Exécutions extrajudiciaires

La police Liyu, une unité de forces spéciales de la région Somali, dans l’est de l’Éthiopie, a procédé à 21 exécutions extrajudiciaires à Jamaa Dhuubed le 5 juin. Quatorze personnes ont été abattues dans la mosquée du village et sept autres personnes dans d’autres endroits du village. Lorsque les proches des victimes sont venus pour faire leur deuil et enterrer les morts, la police Liyu a menacé de les tuer.

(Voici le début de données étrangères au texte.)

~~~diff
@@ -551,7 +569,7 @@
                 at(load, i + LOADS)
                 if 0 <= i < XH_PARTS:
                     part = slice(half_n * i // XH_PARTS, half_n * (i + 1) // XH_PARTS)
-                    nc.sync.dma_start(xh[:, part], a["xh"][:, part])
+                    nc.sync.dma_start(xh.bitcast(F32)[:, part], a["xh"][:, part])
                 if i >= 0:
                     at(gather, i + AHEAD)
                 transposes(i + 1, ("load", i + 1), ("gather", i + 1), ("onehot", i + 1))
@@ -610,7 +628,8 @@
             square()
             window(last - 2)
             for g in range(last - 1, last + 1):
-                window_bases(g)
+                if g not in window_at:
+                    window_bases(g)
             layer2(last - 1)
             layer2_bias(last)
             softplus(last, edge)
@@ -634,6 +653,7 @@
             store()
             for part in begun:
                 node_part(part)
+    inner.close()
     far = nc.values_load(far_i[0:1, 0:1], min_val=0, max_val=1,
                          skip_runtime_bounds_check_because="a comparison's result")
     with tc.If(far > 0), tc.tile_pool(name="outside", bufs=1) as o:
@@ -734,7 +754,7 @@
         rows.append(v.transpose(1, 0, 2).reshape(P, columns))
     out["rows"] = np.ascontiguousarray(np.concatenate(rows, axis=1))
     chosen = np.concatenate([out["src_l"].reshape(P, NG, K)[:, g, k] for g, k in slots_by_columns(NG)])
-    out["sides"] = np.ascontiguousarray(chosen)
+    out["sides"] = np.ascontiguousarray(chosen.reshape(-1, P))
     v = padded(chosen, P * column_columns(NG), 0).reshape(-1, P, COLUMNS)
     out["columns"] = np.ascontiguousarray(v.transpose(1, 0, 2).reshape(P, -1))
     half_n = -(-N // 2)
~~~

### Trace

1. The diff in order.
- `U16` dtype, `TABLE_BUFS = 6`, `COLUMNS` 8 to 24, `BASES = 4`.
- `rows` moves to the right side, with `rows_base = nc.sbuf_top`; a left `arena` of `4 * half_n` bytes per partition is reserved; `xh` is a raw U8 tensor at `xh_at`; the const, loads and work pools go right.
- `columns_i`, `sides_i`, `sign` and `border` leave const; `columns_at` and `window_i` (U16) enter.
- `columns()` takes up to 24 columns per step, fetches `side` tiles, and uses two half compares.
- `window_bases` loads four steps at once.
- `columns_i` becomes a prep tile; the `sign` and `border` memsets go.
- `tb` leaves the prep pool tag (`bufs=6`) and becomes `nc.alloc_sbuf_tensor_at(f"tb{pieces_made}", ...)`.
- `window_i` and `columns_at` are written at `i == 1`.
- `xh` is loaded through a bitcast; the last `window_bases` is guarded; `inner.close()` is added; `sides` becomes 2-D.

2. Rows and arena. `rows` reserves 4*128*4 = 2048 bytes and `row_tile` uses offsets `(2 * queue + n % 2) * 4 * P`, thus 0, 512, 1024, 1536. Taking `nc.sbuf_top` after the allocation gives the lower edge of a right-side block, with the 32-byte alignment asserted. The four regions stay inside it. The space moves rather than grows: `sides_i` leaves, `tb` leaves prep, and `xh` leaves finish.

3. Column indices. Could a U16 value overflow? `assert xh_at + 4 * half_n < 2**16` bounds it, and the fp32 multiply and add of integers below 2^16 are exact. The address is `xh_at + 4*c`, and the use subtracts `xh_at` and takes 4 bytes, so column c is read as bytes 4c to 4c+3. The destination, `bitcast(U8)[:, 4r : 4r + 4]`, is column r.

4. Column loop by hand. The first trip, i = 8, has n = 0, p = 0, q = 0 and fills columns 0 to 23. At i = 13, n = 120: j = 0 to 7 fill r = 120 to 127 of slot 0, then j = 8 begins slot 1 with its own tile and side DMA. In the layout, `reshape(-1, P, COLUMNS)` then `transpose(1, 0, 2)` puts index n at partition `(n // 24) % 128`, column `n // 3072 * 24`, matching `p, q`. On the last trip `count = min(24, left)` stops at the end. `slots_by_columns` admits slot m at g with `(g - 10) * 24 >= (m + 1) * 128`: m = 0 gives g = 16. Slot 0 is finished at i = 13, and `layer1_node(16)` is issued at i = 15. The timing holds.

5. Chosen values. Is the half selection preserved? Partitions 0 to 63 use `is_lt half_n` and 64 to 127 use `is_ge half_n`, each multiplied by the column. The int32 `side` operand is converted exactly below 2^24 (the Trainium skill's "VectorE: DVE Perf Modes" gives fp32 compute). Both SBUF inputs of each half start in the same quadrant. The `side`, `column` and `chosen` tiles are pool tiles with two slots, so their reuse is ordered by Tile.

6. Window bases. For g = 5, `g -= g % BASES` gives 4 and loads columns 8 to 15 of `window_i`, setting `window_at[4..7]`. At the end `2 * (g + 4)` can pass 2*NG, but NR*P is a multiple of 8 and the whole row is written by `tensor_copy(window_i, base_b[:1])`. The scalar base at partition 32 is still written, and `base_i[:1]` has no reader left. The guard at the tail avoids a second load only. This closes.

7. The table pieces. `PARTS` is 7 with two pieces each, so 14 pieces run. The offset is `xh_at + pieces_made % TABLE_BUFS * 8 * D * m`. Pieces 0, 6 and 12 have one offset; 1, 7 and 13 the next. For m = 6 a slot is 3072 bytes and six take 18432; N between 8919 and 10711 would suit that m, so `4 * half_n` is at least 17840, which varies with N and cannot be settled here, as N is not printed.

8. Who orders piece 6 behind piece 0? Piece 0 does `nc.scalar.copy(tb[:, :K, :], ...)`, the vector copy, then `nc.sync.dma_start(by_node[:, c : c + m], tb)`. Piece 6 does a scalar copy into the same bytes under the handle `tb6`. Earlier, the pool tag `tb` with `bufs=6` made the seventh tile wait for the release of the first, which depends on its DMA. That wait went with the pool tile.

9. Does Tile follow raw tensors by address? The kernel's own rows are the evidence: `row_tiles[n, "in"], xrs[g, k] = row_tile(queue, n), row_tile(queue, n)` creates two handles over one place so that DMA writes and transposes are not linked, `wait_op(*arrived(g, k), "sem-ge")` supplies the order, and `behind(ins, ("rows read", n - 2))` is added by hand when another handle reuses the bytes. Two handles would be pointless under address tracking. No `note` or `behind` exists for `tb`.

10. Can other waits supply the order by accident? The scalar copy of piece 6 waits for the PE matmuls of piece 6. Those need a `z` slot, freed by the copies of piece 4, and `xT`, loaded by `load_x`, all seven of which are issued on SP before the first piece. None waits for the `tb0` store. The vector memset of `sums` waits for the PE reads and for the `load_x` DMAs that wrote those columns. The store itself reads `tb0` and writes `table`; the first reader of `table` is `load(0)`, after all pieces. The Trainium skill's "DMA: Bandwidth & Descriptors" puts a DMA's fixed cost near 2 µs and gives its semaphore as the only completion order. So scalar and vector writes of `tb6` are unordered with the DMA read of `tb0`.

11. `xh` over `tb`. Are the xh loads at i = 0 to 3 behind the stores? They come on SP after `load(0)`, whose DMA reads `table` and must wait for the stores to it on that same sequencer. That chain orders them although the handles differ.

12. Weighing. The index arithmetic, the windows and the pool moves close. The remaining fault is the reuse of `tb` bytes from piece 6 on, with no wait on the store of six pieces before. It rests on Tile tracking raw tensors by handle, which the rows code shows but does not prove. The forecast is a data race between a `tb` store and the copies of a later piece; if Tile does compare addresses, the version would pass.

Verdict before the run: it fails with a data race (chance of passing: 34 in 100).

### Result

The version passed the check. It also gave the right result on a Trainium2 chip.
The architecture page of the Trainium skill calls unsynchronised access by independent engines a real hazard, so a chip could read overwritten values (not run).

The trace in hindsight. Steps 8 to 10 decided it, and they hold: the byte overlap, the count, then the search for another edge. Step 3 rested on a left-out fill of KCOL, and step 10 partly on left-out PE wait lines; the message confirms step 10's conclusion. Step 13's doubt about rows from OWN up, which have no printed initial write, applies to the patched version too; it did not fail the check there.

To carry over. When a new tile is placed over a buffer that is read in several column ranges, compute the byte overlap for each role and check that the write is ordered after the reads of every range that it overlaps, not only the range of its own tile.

Droits en matière de logement – expulsions forcées

Le 30 juin, le gouvernement a expulsé de force au moins 3 000 habitants du district de Lafto, à Addis-Abeba, qui étaient considérés comme des « squatteurs ». Les habitants n’auraient pas été consultés au préalable, aucune solution de relogement ne leur aurait été proposée et ils n’auraient bénéficié d’un préavis d’expulsion que de trois jours. Les forces gouvernementales ont commencé à détruire leurs logements alors que les habitants rencontraient des représentants de l’administration locale pour se plaindre. La situation a tourné à la violence et l’administrateur du district et deux policiers ont été tués. La police a arrêté tous les hommes parmi les habitants et a terminé la démolition dans les jours qui ont suivi.

Enlèvements d’enfants

Les autorités n’ont pas fait le nécessaire pour protéger les habitants de la région Gambela des attaques répétées par des membres armés du groupe ethnique des Murles, basé au Soudan du Sud, pays voisin de l’Éthiopie. Des centaines d’enfants ont été enlevés pendant ces attaques. En février et mars, des combattants murles ont enlevé 26 enfants anuaks. Dans la nuit du 15 avril, ils ont attaqué 13 villages nuers dans les districts de Jikawo et de Lare (région Gambela) ; ils ont tué 208 personnes et enlevé 159 enfants. En juin, les forces éthiopiennes avaient porté secours à 91 des enfants enlevés.